Anthropic a annoncé mardi que l'un de ses modèles internes, baptisé Claude Mythos Preview, a mis au jour de nouvelles faiblesses dans deux algorithmes de chiffrement. L'une d'elles visait un code que des spécialistes examinaient depuis deux ans sans rien y voir. Aucune donnée que vous utilisez aujourd'hui n'est en danger, mais la démonstration bouscule la manière dont on va vérifier la sécurité de nos communications futures.

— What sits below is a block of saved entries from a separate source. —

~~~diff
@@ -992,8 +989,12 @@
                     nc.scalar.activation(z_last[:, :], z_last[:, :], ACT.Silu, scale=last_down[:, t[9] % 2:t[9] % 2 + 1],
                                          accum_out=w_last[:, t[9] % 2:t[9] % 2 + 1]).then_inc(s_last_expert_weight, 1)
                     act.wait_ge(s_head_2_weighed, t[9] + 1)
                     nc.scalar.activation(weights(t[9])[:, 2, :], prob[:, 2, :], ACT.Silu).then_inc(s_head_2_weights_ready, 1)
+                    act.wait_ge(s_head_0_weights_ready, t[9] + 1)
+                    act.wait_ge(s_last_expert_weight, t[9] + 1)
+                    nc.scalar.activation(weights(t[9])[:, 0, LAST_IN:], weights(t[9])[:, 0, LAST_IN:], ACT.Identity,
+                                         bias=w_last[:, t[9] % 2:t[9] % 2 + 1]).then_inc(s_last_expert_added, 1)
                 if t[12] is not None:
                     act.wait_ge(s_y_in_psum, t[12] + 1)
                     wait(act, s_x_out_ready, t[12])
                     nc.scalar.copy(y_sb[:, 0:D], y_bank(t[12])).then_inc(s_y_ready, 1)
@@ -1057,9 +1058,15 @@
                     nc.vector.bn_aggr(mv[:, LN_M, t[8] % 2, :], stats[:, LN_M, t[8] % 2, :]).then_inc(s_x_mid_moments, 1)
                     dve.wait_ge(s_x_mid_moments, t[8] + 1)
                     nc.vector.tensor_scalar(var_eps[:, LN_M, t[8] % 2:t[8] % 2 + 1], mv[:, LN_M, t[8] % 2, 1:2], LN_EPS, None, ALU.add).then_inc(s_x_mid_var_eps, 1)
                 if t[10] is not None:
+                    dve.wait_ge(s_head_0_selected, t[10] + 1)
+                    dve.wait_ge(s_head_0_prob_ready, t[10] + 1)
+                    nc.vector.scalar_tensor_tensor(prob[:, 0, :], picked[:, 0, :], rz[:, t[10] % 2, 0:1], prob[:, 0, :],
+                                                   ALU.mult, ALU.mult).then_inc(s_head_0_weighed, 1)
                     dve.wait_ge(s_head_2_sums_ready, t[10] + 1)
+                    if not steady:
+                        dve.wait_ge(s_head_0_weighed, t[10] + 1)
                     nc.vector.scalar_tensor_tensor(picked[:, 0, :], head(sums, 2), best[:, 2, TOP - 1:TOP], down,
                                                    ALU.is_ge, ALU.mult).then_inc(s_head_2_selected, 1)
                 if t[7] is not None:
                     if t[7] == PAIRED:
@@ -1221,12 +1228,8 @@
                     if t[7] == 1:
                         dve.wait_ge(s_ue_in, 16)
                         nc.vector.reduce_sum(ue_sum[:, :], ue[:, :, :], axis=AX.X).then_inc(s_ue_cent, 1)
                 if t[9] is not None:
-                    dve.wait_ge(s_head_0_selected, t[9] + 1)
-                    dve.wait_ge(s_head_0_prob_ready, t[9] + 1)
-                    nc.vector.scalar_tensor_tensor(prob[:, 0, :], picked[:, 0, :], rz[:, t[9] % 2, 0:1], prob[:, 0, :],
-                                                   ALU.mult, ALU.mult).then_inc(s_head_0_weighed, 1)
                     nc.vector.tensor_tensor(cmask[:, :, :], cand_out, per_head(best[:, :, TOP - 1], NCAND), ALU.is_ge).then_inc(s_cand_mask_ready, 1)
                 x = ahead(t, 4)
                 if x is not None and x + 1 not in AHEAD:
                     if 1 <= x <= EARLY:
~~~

Ce que l'IA a réellement trouvé

La première découverte concerne HAWK, une signature numérique conçue pour résister aux futurs ordinateurs quantiques et candidate à la normalisation aux États-Unis. Claude a réduit le coût estimé pour casser sa plus petite clé de 2^64 à 2^38 opérations. En clair, la clé s'est retrouvée deux fois moins solide que ses concepteurs le pensaient.

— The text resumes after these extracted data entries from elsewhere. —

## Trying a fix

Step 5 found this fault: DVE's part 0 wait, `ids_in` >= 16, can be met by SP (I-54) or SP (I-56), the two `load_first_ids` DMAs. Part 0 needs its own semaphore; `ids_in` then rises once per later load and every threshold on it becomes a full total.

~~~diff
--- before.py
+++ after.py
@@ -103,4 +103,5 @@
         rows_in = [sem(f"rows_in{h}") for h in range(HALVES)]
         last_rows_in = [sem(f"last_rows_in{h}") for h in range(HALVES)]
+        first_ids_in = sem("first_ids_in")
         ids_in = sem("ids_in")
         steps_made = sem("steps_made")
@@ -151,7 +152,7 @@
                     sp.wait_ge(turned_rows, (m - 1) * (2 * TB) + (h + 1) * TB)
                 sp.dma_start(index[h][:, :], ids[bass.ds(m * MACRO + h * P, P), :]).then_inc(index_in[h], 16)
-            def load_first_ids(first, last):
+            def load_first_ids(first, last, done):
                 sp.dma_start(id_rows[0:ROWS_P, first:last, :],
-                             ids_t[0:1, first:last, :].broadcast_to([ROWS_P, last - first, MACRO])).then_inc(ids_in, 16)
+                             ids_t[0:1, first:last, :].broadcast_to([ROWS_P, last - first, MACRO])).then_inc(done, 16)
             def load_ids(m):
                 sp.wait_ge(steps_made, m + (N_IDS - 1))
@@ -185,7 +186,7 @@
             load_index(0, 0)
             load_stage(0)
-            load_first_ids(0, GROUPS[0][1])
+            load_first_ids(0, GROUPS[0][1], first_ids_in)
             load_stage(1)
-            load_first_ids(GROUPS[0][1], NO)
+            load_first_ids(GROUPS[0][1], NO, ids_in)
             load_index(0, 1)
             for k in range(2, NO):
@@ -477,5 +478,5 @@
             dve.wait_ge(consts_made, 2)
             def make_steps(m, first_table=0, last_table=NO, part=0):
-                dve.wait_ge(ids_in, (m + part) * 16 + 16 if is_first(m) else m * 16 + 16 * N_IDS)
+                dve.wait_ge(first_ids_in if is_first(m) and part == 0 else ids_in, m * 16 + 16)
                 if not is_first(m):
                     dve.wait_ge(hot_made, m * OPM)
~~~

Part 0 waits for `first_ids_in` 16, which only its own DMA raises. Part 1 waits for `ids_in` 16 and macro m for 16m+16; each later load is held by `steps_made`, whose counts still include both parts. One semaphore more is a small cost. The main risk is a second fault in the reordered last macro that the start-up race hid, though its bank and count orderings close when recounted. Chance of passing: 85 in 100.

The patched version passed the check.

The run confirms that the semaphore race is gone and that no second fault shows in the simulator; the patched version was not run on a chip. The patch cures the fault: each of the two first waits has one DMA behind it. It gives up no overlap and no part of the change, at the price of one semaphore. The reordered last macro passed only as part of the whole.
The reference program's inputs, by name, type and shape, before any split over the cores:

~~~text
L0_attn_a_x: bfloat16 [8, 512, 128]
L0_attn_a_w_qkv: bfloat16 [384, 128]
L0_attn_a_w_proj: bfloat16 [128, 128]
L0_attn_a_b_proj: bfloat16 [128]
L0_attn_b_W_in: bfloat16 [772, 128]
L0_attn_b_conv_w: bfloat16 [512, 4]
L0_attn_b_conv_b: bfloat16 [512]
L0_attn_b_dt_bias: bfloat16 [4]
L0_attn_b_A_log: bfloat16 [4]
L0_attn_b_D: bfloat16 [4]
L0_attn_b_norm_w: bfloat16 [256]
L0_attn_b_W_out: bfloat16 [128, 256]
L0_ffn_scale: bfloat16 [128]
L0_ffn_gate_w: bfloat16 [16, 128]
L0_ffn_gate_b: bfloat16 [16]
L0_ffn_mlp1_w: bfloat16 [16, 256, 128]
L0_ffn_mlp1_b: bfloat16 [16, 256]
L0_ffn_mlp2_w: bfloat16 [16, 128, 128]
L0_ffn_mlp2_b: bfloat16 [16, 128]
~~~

La seconde vise l'AES, la norme de chiffrement la plus répandue dans le monde. L'IA a amélioré une attaque connue de 200 à 800 fois, mais uniquement sur une version de laboratoire volontairement affaiblie, à sept tours au lieu de dix. L'AES complet qui protège aujourd'hui vos messageries et vos paiements n'est pas concerné.

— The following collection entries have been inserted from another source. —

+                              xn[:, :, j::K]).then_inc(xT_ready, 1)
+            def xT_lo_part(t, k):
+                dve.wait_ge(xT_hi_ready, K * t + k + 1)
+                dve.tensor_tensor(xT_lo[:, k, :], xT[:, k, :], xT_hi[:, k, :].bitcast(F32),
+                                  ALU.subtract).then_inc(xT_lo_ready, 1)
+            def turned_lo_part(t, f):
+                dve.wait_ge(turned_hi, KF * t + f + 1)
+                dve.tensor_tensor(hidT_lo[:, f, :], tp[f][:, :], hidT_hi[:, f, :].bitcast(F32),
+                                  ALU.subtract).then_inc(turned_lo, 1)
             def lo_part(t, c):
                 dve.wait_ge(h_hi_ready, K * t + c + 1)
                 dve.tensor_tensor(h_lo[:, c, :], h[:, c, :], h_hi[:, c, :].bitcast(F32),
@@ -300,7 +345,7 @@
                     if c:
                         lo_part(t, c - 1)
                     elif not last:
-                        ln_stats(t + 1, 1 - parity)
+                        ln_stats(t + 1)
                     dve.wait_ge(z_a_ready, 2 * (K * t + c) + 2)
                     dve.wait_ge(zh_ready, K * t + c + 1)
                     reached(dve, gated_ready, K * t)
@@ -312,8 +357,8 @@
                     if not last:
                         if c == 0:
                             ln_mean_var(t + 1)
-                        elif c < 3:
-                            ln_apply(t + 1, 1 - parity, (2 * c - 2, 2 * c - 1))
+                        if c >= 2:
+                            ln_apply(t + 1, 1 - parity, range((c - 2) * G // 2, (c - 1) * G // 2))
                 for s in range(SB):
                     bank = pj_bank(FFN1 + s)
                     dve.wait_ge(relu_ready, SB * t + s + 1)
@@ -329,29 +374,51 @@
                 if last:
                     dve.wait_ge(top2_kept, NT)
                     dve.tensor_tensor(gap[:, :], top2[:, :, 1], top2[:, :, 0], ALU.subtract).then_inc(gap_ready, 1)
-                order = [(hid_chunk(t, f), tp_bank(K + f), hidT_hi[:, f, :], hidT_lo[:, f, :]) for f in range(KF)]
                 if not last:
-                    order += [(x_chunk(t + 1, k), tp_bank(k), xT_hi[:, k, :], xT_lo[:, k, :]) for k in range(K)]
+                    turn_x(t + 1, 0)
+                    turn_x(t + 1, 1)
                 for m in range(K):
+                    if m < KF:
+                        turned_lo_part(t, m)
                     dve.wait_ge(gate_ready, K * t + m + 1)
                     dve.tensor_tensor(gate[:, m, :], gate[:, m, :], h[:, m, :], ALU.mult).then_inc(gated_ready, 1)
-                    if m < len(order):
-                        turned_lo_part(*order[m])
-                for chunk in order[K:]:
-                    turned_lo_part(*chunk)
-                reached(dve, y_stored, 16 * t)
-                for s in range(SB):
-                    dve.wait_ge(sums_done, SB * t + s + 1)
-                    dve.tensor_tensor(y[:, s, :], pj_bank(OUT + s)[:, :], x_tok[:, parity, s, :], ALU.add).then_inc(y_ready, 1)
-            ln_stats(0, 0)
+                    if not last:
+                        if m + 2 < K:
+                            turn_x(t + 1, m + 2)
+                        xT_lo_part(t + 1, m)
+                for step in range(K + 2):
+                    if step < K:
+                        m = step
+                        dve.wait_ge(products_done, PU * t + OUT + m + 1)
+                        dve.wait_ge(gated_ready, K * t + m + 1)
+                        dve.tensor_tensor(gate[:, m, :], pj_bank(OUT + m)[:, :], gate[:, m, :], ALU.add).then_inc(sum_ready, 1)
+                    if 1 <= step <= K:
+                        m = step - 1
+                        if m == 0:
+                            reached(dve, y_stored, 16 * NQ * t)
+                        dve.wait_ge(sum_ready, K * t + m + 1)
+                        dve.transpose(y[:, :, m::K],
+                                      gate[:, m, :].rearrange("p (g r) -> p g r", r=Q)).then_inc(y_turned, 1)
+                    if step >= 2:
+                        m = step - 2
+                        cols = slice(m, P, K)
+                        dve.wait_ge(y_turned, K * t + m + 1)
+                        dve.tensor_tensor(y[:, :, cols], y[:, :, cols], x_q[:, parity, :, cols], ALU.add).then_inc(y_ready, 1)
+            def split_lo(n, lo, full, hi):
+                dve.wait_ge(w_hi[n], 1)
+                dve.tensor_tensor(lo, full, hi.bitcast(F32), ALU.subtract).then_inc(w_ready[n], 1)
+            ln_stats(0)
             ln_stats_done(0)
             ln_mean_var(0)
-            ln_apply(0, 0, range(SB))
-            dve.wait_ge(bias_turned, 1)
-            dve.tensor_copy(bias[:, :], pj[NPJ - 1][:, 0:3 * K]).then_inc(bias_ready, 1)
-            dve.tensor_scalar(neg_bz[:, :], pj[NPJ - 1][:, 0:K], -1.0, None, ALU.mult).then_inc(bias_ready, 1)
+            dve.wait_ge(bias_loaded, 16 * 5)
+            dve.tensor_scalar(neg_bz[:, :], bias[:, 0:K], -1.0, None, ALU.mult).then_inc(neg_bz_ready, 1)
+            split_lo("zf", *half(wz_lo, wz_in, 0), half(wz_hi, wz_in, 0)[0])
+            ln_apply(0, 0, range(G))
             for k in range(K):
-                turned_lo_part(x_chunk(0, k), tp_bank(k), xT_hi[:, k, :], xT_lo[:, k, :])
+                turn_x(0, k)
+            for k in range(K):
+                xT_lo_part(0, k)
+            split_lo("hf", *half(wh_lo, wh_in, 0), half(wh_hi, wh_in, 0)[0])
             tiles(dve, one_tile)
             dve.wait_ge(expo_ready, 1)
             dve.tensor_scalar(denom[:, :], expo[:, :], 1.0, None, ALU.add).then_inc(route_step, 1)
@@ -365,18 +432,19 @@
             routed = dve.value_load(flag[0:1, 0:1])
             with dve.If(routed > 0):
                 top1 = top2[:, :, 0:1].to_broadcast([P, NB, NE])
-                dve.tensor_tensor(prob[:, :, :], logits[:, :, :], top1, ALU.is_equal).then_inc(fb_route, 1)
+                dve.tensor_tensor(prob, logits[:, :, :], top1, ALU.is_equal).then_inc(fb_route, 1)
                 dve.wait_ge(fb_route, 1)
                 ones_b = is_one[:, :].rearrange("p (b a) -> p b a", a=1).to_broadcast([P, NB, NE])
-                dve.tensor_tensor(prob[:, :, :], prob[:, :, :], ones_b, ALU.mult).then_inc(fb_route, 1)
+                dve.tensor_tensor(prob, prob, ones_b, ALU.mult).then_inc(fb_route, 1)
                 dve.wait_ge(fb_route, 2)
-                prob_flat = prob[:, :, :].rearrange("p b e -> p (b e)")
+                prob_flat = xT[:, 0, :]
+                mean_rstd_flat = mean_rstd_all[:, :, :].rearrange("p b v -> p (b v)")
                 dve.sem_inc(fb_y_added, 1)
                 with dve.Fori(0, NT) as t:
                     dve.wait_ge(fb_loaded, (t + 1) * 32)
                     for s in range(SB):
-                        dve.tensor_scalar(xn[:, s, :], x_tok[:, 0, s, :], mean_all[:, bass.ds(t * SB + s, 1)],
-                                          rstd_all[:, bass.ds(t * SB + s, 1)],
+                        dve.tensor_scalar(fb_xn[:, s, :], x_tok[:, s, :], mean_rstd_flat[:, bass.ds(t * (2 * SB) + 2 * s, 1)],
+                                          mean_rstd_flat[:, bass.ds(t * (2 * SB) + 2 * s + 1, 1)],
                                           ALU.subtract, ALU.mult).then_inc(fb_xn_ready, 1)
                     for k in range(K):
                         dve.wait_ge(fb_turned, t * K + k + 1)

Soixante heures, là où les humains ont passé deux ans

Le plus frappant tient au temps. Pour la faille de HAWK, le modèle a travaillé environ 60 heures, pour un coût d'à peu près 100 000 dollars de calcul. Pour l'AES, il a mené près de trois jours d'analyse en autonomie, en produisant des milliards de mots. Or ce résultat avait survécu à environ deux ans d'examen par des cryptographes chevronnés.

Anthropic raconte aussi les hésitations de son modèle, qui a d'abord jugé l'exercice presque impossible avant de trouver la faille. Une manière de rappeler que ces outils ne réussissent pas à tous les coups, mais qu'ils explorent des pistes bien plus vite qu'un humain.

Pourquoi c'est important, sans céder à la panique

Anthropic insiste sur un point : aucun logiciel en service ne doit être modifié à cause de ces travaux. HAWK n'est pas encore déployé, et l'attaque sur l'AES ne touche qu'une version d'étude. Le vrai enjeu est ailleurs.

  • La recherche de failles devient une question de puissance de calcul, que l'on peut louer à la demande.
  • Les organismes qui choisissent les futurs standards, comme le NIST américain, vont devoir tester leurs candidats avec ces IA avant de les adopter.
  • Le même outil peut renforcer nos protections ou, entre de mauvaises mains, accélérer la recherche de brèches.

Pour l'internaute, rien à changer aujourd'hui. Mais la sécurité de demain, celle qui doit résister aux ordinateurs quantiques, se conçoit désormais en tenant compte d'assistants capables de repérer ce que l'œil humain laisse passer. C'est une nouvelle pièce, encourageante et inquiétante à la fois, dans la course entre ceux qui protègent les données et ceux qui cherchent à les percer.